The following table presents the results of operations of our Corporate and Other segment:
 Three months ended June 30,Six months ended June 30,
 2025202420252024
Revenues:(In millions)
Escrow, title-related and other fees$45 $39 $80 $95 
Interest and investment income37 39 76 77 
Recognized gains and losses, net
Total revenues86 82 161 176 
Expenses:  
Personnel costs41 30 72 73 
Other operating expenses32 30 55 56 
Depreciation and amortization14 15 
Interest expense20 19 40 38 
Total expenses100 86 181 182 
Loss from continuing operations, before income taxes and equity in earnings of unconsolidated affiliates$(14)$(4)$(20)$(6)

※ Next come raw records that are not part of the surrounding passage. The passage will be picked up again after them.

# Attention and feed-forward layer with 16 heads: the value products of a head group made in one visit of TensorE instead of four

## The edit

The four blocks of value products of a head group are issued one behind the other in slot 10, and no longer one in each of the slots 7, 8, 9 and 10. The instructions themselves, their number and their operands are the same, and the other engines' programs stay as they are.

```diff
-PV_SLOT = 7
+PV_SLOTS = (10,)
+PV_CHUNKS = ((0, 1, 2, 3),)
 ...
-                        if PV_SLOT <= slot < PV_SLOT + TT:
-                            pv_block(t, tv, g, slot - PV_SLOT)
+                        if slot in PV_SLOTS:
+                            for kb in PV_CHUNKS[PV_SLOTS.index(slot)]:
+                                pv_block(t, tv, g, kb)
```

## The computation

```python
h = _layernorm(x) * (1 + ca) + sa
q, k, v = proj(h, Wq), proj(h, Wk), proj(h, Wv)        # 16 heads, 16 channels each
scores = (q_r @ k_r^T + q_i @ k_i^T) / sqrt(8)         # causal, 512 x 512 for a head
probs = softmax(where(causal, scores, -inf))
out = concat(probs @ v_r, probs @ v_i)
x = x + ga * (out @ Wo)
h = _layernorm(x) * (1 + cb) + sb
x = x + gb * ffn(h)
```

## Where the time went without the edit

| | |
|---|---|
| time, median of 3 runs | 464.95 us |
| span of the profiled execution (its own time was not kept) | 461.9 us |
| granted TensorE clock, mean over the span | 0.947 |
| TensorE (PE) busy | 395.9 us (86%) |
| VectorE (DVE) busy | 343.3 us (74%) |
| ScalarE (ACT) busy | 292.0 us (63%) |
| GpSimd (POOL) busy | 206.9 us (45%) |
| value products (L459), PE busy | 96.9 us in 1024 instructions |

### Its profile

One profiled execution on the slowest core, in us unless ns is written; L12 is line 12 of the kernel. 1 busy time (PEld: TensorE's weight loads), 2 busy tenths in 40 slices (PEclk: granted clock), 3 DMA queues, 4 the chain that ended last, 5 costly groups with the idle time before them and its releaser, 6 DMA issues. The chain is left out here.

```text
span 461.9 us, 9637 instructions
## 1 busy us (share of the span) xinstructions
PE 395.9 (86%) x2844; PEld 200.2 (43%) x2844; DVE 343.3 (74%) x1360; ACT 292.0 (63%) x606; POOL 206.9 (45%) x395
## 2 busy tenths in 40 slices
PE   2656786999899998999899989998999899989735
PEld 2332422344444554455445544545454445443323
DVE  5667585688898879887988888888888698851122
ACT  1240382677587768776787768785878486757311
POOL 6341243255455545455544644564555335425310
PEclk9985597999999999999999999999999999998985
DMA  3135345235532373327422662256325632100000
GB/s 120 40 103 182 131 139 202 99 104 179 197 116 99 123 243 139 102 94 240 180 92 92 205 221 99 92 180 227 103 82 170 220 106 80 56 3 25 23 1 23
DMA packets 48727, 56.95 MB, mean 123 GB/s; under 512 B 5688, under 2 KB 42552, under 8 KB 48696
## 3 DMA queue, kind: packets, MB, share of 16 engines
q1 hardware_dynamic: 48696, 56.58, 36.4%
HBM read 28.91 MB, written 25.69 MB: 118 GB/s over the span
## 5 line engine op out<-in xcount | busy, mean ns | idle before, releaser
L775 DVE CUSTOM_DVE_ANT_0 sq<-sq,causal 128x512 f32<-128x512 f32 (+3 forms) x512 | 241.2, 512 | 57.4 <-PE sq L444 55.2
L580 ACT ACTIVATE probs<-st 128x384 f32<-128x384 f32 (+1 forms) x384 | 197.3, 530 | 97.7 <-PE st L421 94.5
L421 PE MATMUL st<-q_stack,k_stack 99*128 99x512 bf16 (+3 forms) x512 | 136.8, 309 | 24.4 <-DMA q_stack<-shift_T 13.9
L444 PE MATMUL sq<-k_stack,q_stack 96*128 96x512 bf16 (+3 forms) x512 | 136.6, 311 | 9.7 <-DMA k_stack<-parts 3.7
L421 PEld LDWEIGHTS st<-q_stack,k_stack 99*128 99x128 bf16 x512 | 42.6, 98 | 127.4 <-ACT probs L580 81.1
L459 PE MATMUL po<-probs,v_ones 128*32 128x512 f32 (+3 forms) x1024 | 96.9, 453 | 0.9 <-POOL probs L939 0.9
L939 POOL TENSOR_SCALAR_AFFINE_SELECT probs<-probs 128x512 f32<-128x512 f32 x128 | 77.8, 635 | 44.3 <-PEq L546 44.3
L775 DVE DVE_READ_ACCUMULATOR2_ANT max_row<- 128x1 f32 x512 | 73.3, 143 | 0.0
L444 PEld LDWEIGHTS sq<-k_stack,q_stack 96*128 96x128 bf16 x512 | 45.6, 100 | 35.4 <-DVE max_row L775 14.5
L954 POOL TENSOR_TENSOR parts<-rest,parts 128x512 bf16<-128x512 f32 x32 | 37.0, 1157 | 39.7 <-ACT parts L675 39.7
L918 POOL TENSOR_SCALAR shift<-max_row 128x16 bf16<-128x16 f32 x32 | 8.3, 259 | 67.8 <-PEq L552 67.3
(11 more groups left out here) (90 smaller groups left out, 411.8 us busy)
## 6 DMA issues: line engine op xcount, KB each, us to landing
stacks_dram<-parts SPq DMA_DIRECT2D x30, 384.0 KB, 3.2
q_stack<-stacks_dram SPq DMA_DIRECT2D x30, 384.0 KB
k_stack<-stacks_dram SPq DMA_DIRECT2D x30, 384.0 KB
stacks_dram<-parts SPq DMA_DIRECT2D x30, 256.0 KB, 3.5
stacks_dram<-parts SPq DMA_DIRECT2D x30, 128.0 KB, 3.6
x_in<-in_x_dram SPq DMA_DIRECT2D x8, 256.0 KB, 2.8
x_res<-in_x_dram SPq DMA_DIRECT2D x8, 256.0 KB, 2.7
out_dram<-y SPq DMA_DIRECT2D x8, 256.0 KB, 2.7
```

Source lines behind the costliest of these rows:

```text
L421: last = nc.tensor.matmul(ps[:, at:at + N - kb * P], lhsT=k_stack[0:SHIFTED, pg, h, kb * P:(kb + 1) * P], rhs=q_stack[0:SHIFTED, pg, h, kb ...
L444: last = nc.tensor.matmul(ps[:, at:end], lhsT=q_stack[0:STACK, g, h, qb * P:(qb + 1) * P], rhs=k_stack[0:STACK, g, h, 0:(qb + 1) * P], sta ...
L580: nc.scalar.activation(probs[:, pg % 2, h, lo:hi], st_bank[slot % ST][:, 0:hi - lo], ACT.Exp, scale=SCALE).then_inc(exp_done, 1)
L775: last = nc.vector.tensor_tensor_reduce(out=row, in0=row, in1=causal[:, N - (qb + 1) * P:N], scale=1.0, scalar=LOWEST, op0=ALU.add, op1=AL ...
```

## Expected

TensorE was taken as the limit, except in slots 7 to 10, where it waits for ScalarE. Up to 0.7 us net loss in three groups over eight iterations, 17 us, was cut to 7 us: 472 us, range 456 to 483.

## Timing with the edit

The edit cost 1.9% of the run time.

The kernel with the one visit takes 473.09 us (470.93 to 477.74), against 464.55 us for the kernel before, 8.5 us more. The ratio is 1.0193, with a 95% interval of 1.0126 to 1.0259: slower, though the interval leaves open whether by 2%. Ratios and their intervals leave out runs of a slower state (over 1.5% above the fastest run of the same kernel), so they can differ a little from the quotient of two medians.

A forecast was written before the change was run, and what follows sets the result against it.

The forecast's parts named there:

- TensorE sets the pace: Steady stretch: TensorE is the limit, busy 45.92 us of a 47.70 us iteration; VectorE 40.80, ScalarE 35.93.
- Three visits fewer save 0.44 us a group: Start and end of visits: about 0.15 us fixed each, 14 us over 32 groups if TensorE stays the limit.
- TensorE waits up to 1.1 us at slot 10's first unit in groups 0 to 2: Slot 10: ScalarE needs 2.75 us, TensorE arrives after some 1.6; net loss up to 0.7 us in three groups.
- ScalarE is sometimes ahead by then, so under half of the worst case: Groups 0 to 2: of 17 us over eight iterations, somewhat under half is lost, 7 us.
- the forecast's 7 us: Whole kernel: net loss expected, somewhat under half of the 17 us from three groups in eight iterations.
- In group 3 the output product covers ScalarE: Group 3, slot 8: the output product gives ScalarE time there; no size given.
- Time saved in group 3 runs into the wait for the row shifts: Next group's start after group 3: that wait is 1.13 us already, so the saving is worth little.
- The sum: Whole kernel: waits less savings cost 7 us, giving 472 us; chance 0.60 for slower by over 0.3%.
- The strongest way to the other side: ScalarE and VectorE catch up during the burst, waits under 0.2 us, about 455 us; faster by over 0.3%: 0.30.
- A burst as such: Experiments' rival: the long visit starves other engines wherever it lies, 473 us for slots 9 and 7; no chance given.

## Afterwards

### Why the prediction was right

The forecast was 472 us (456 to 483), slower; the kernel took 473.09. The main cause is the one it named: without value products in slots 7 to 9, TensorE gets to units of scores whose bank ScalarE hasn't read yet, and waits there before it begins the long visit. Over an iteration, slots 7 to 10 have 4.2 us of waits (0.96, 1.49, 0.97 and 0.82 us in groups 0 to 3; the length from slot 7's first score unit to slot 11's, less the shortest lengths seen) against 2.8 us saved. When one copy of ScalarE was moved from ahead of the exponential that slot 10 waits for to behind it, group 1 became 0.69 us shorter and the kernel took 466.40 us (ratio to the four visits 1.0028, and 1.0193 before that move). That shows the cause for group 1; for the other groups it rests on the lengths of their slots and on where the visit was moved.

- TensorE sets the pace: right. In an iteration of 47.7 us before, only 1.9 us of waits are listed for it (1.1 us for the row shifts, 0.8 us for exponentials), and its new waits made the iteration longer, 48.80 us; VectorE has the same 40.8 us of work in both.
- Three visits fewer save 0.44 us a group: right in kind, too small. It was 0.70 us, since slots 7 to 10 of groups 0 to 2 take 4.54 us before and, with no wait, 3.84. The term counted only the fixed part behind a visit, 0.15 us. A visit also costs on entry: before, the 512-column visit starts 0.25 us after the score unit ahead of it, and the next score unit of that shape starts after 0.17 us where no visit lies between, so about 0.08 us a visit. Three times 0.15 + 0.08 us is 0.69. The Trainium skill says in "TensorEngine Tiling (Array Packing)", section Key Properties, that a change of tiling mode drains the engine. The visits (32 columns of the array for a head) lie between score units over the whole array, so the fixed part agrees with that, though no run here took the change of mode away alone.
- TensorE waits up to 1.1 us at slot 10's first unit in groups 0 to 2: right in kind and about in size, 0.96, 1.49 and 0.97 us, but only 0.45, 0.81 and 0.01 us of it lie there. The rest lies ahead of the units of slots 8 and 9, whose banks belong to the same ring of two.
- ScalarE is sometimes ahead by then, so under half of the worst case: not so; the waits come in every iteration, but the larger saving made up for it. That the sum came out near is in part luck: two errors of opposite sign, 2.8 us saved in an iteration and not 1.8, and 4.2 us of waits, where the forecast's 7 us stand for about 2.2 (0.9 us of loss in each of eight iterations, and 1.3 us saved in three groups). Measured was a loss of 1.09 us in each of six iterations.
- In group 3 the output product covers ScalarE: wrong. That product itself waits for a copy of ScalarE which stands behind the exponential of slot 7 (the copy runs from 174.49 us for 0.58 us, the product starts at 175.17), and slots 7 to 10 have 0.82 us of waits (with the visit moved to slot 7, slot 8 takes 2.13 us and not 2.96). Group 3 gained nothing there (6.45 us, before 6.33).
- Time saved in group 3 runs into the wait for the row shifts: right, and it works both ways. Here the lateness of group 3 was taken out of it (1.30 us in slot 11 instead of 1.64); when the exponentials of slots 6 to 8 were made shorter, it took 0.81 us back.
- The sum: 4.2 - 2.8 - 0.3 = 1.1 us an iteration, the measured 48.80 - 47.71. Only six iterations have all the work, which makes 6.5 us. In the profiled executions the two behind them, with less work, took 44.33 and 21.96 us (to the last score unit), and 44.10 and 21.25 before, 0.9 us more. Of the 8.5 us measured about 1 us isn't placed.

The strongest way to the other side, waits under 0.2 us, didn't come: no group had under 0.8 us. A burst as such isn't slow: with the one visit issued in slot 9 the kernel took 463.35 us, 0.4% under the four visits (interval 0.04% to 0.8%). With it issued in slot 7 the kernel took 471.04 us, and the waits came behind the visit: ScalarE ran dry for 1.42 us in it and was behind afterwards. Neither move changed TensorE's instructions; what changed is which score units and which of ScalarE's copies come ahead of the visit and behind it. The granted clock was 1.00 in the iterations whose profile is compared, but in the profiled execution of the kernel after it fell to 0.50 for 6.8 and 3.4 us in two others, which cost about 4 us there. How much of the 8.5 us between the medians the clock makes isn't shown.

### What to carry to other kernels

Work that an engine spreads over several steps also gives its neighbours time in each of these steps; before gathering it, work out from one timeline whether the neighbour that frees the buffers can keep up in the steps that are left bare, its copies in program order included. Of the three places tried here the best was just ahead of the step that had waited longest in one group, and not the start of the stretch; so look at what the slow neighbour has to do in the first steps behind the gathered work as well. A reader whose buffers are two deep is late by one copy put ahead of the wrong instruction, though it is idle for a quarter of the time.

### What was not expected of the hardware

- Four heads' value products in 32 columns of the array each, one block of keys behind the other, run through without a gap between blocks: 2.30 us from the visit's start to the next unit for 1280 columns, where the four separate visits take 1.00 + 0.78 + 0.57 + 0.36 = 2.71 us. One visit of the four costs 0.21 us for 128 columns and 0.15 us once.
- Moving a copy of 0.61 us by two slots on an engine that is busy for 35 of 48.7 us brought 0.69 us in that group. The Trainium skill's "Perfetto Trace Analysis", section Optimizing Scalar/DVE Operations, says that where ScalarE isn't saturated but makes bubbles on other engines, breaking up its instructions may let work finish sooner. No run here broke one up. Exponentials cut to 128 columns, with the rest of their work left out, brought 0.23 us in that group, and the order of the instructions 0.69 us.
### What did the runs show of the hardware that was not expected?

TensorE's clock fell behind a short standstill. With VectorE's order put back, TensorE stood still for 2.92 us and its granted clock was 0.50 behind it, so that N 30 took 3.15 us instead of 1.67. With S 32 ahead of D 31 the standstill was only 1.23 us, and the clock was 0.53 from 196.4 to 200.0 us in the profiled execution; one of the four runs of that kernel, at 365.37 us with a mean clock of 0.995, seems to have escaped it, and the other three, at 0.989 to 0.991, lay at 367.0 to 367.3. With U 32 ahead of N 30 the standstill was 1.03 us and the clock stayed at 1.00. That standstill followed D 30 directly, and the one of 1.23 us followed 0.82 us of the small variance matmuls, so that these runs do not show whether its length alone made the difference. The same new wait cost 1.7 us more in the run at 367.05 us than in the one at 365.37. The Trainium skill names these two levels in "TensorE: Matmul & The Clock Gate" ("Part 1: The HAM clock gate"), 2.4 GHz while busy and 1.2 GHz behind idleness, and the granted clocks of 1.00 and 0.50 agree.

The revenue in the Corporate and Other segment represents revenue generated by our non-title real estate technology subsidiaries as well as mark-to-market valuation changes on certain corporate deferred compensation plans.
Total revenues in the Corporate and Other segment increased $4 million, or 5%, in the three months ended June 30, 2025 and decreased $15 million, or 9% in the six months ended June 30, 2025 from the corresponding periods in 2024. The increase in the three months ended June 30, 2025 from the corresponding period in 2024 is primarily attributable to an increase in valuations associated with our deferred compensation plan assets of $7 million, partially offset by various immaterial items. The decrease in the six months ended June 30, 2025 from the corresponding period in 2024 is primarily attributable to a decrease in valuations associated with our deferred compensation plan assets of $11 million and various other immaterial items. Interest and investment income includes dividends received from F&G of $28 million and $56 million in the three and six months ended June 30, 2025, respectively, and $27 million and $54 million in the three and six months ended June 30, 2024, respectively. The dividends received from F&G are eliminated upon consolidation.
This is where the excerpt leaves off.